Białą Karczmę mijaliśmy w rzeczy samej …

Do pielgrzymowania, wybraliśmy (chyba to już u nas tradycja) przeciwny kierunek nitki szlakowej, bo naszym celem było dojście do wsi WIELKI LUBIEŃ i nawiedzenie znajdującego się tam kościoła św. Jakuba Apostoła.

Kościół w Wielkim Lubieniu [KOŚCIÓŁ NR 53] wzmiankowany był już w roku 1398 a obecna świątynia powstała około roku 1680.

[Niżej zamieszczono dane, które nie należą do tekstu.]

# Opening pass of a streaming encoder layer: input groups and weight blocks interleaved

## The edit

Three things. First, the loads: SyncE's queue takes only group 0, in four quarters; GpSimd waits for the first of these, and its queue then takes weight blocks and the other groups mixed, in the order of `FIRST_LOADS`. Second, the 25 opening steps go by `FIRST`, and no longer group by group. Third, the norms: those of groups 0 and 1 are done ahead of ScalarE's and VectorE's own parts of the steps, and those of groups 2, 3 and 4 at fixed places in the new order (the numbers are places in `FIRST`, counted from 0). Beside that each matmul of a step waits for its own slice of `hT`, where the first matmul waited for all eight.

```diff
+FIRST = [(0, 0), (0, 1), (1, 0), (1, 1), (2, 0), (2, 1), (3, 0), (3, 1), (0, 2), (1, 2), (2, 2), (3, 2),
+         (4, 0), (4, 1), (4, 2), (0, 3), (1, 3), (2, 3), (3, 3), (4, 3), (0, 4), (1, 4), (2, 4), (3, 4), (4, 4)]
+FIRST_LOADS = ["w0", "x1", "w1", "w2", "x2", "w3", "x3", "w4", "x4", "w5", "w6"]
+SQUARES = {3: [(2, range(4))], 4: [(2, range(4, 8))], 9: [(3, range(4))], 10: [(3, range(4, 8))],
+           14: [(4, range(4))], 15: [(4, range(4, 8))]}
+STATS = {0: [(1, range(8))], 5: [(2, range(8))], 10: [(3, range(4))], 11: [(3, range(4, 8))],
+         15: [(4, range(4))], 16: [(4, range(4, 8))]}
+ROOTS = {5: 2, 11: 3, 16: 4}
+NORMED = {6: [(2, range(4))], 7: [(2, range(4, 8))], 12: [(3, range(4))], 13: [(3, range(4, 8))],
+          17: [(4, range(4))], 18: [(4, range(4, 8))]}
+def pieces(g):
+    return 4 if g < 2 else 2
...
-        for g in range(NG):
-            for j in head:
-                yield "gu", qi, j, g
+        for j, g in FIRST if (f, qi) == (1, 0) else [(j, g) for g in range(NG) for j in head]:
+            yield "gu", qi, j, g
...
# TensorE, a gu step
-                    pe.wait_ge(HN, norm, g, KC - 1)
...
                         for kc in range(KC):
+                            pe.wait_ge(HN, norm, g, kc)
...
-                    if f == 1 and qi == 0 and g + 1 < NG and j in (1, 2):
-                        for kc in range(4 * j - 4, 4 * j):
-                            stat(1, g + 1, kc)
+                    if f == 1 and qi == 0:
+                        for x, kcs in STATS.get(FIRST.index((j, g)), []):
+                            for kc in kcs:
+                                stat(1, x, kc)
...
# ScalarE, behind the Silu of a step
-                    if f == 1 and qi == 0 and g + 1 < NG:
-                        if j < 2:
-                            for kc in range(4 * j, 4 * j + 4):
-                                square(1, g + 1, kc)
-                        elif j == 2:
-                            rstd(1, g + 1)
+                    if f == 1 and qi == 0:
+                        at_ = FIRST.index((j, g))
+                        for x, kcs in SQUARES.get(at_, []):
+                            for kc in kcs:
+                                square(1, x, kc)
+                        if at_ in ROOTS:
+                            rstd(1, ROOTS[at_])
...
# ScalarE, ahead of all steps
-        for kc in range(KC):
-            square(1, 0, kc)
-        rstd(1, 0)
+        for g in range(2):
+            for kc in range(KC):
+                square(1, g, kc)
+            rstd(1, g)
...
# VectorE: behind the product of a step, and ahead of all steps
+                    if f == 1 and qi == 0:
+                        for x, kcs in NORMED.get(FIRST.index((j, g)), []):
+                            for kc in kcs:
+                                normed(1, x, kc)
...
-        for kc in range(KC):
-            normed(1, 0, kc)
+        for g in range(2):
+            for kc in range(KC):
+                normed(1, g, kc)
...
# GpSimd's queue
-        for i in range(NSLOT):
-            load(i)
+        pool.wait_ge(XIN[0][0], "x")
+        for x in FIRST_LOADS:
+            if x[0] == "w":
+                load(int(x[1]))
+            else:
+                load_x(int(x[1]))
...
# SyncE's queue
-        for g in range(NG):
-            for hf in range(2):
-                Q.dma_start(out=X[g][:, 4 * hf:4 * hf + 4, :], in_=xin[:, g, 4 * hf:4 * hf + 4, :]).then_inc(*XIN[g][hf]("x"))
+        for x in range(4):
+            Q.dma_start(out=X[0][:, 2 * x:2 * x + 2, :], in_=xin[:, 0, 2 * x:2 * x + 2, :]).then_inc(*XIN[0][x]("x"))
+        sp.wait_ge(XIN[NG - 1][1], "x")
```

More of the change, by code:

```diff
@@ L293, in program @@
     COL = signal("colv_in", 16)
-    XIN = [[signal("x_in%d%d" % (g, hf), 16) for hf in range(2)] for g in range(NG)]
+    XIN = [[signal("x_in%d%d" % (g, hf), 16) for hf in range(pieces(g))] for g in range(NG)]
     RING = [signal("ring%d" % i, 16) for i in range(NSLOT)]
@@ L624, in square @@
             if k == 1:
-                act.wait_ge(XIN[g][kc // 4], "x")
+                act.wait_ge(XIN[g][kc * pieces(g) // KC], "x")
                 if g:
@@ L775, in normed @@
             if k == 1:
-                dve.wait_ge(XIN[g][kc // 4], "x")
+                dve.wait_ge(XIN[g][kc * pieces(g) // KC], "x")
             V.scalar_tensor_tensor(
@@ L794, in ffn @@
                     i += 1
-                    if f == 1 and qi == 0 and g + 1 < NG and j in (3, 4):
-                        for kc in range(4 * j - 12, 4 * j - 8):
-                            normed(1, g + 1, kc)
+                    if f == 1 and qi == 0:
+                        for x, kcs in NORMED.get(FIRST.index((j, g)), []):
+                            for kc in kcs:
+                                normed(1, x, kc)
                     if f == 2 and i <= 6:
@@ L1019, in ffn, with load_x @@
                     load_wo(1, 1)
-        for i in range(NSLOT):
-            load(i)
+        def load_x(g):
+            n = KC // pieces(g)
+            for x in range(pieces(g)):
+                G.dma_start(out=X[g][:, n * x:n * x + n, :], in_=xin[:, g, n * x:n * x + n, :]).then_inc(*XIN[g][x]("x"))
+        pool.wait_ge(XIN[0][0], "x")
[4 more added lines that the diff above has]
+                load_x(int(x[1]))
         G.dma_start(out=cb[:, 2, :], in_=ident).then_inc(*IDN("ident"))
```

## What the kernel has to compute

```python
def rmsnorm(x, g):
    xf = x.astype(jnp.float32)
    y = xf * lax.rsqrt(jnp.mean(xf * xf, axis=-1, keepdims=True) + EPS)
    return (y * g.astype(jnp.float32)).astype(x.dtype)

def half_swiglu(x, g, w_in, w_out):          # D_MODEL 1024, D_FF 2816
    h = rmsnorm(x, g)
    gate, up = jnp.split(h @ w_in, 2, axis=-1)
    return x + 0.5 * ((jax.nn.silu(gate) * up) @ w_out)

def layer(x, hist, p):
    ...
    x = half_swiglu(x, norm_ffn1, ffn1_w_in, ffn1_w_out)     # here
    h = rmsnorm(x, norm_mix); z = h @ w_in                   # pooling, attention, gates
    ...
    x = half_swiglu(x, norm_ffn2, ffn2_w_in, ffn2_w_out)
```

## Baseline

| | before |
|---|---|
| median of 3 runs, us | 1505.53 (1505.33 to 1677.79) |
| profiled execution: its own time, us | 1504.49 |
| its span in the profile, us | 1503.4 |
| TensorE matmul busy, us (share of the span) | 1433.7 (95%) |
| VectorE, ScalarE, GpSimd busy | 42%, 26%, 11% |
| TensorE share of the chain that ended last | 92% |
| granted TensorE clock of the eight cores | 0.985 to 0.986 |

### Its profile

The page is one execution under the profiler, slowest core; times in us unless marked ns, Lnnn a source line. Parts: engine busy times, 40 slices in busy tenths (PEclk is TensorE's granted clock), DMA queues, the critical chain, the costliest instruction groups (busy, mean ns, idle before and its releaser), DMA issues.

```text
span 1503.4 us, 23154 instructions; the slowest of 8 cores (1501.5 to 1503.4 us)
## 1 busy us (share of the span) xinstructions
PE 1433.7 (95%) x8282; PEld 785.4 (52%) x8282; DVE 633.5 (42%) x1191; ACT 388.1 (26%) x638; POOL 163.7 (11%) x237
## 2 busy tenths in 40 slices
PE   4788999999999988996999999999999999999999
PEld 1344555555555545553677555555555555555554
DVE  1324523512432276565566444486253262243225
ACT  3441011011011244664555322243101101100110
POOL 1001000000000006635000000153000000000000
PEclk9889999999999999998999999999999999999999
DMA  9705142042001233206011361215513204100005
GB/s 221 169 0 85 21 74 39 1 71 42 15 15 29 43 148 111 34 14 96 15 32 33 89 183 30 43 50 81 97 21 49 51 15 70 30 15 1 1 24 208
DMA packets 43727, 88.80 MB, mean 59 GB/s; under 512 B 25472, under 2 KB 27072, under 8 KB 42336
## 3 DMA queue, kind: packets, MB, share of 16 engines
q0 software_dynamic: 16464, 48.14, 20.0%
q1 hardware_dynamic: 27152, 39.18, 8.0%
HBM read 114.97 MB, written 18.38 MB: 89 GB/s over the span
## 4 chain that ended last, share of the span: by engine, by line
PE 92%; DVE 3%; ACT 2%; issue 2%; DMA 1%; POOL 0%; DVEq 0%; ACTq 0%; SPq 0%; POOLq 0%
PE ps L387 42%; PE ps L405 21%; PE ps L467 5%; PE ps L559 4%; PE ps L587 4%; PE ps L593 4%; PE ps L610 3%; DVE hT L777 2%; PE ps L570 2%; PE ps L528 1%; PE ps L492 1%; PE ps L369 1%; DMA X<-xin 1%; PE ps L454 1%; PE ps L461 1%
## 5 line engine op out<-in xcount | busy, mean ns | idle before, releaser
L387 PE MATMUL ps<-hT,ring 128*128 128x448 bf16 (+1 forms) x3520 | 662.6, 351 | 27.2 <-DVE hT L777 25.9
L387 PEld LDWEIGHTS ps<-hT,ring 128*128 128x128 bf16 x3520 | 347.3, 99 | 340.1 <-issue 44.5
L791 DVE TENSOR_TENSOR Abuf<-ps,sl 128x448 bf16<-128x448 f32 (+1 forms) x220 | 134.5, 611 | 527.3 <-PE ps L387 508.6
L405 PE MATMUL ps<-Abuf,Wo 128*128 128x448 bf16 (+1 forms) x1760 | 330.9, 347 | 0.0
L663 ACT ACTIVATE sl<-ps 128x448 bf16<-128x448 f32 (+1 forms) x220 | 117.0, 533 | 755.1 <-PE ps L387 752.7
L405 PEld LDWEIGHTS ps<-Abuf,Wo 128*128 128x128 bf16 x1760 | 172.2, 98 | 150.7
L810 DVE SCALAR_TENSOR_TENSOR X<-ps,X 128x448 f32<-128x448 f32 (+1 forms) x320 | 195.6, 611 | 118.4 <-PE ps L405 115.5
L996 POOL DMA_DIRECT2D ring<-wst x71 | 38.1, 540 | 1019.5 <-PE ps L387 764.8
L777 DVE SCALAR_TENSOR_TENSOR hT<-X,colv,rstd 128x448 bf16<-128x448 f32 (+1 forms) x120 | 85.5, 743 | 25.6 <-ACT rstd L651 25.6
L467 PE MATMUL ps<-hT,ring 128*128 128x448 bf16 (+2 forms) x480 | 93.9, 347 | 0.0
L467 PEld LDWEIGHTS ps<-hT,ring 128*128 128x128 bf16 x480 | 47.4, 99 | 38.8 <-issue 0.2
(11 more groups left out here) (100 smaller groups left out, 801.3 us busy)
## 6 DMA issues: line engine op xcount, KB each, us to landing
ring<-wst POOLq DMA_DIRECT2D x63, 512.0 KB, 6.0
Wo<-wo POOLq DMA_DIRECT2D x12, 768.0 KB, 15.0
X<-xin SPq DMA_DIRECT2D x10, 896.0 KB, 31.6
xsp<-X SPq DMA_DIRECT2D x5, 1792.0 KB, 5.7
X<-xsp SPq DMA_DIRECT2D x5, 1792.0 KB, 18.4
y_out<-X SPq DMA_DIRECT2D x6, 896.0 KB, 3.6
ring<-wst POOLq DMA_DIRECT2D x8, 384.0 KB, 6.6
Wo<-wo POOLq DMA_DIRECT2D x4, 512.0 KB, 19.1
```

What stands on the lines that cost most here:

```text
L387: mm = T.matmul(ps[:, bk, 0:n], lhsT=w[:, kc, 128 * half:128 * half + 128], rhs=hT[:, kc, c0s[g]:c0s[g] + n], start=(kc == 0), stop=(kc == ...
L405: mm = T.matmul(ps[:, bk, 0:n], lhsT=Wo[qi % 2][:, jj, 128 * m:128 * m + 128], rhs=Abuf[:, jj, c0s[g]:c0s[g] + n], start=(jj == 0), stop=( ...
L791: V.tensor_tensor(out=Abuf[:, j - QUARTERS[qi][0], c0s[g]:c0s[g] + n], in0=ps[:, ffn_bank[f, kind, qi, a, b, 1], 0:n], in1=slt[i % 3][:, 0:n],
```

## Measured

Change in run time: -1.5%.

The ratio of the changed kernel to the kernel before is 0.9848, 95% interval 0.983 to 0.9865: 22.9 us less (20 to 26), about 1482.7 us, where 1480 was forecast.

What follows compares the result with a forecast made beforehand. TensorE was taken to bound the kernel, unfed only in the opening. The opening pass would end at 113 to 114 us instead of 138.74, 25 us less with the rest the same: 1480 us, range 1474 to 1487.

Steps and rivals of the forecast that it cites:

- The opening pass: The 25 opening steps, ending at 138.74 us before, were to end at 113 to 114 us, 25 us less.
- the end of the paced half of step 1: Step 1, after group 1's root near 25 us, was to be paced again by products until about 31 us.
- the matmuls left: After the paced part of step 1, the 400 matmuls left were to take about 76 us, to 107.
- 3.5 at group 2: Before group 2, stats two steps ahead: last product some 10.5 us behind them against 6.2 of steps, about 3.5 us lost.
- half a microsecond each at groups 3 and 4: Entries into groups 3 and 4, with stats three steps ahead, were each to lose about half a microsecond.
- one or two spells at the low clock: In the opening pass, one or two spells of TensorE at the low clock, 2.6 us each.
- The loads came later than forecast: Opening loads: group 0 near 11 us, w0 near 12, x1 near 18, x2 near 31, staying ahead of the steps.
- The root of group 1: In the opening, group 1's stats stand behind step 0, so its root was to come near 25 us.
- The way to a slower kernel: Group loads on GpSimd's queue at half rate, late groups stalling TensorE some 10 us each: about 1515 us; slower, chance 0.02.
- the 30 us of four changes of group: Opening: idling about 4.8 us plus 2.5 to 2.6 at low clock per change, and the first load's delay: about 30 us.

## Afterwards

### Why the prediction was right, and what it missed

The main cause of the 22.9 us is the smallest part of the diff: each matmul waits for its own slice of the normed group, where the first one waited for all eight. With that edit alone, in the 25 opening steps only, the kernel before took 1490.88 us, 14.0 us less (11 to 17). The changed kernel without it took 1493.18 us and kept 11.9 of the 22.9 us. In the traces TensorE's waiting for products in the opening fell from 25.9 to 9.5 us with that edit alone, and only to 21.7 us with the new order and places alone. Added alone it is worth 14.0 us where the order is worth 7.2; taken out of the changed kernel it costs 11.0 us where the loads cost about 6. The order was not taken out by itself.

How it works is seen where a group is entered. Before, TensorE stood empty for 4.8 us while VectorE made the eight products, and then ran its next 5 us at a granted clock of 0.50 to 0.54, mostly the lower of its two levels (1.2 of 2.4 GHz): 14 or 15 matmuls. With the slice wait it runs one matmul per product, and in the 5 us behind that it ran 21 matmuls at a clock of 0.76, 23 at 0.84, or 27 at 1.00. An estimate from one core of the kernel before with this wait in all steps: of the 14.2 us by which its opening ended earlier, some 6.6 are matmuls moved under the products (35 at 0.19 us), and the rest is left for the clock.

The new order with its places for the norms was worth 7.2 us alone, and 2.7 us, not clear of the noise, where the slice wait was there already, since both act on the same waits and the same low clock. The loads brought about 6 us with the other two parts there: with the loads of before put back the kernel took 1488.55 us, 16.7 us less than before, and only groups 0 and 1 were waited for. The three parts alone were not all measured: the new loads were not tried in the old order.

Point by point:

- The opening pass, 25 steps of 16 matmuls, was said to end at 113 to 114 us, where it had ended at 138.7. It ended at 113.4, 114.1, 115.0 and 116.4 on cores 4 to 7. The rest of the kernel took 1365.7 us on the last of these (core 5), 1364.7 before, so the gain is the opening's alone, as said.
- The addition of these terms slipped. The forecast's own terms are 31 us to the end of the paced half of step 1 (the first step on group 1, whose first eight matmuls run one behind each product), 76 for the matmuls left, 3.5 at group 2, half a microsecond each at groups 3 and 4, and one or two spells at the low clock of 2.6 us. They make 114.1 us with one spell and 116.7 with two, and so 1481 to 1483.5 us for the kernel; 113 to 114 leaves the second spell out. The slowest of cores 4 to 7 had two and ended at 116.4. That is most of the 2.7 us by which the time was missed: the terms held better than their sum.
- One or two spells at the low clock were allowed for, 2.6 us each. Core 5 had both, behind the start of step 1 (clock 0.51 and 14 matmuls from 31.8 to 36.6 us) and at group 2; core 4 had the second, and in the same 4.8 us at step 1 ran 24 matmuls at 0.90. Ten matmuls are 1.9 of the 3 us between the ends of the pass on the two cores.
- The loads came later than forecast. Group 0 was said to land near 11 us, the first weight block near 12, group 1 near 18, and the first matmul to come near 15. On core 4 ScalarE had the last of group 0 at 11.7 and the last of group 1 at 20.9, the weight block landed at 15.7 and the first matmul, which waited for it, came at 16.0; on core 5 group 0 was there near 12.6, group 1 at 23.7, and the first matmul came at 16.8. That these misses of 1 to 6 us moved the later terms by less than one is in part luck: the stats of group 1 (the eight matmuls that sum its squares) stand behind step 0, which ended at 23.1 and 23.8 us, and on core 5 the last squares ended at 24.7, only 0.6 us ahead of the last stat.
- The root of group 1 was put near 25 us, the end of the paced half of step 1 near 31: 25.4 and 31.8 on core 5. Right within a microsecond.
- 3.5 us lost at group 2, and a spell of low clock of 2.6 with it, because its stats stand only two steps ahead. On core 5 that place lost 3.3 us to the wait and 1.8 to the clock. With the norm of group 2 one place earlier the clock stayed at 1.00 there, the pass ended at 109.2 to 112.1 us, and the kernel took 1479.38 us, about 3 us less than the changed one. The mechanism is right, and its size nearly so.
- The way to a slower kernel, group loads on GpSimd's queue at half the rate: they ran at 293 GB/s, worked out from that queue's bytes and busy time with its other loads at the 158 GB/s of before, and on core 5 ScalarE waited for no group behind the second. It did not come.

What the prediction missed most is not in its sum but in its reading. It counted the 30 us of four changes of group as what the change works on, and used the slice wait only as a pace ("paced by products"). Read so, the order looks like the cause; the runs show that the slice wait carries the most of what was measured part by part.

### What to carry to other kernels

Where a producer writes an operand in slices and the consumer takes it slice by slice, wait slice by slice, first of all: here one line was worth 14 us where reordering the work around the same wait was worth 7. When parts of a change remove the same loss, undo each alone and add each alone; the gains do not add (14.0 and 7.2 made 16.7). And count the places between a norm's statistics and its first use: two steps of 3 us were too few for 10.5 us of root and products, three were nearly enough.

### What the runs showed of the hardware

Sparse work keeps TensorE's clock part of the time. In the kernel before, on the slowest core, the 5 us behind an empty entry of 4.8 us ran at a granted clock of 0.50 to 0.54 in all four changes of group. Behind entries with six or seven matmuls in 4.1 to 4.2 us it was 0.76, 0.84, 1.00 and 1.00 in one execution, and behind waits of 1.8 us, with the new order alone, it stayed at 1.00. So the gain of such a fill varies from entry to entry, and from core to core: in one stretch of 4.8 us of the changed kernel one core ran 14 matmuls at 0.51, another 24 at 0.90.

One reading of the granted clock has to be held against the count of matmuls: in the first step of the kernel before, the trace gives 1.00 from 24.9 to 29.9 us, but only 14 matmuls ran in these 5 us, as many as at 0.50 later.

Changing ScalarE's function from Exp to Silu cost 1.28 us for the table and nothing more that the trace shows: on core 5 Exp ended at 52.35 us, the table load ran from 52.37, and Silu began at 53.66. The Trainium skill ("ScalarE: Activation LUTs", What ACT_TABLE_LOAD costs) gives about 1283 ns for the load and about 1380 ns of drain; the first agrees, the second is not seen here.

Możemy przeczytać takie informacje :
„Parafię założyli prawdopodobnie Krzyżacy w XIV wieku. Obecny kościół parafialny został zbudowany z cegieł i kamieni około 1680 roku. Jego konsekracji dokonał sufragan włocławski Biskup Mieszkowski 10 lipca 1682 roku. Kościół konsekrowano pod wezwaniem św. Katarzyny, później zmieniono tytuł kościoła na św. Jakuba Apostoła Starszego. Bliższe dane dotyczące budowy kościoła jak również remontów, nie są znane. Kościół poniósł wiele szkód przez wylewy Wisły. Istnieje w kościele tabliczka pamiątkowa, która wskazuje do jakiego miejsca kościół był zalany wodą. Na tabliczce jest umieszczona data 27 mara 1855r.
Od XVI do początku XVII wieku w parafii zamieszkiwali mennonici.” [diecezja-pelplin.pl]

Powyższe opisy zaczerpnęliśmy z internetu, ale nic nie zastąpi opowieści przekazanych na miejscu, przez księdza proboszcza Józefa, który po wcześniejszej wymianie korespondencji mailowej, oczekiwał dzisiaj na nas.

Kościół przepiękny, na ołtarzu święty Jakub a na boku laska pielgrzymia z wielką jakubową muszlą otrzymana od biskupa i dumnie eksponowana przez miejscowych parafian.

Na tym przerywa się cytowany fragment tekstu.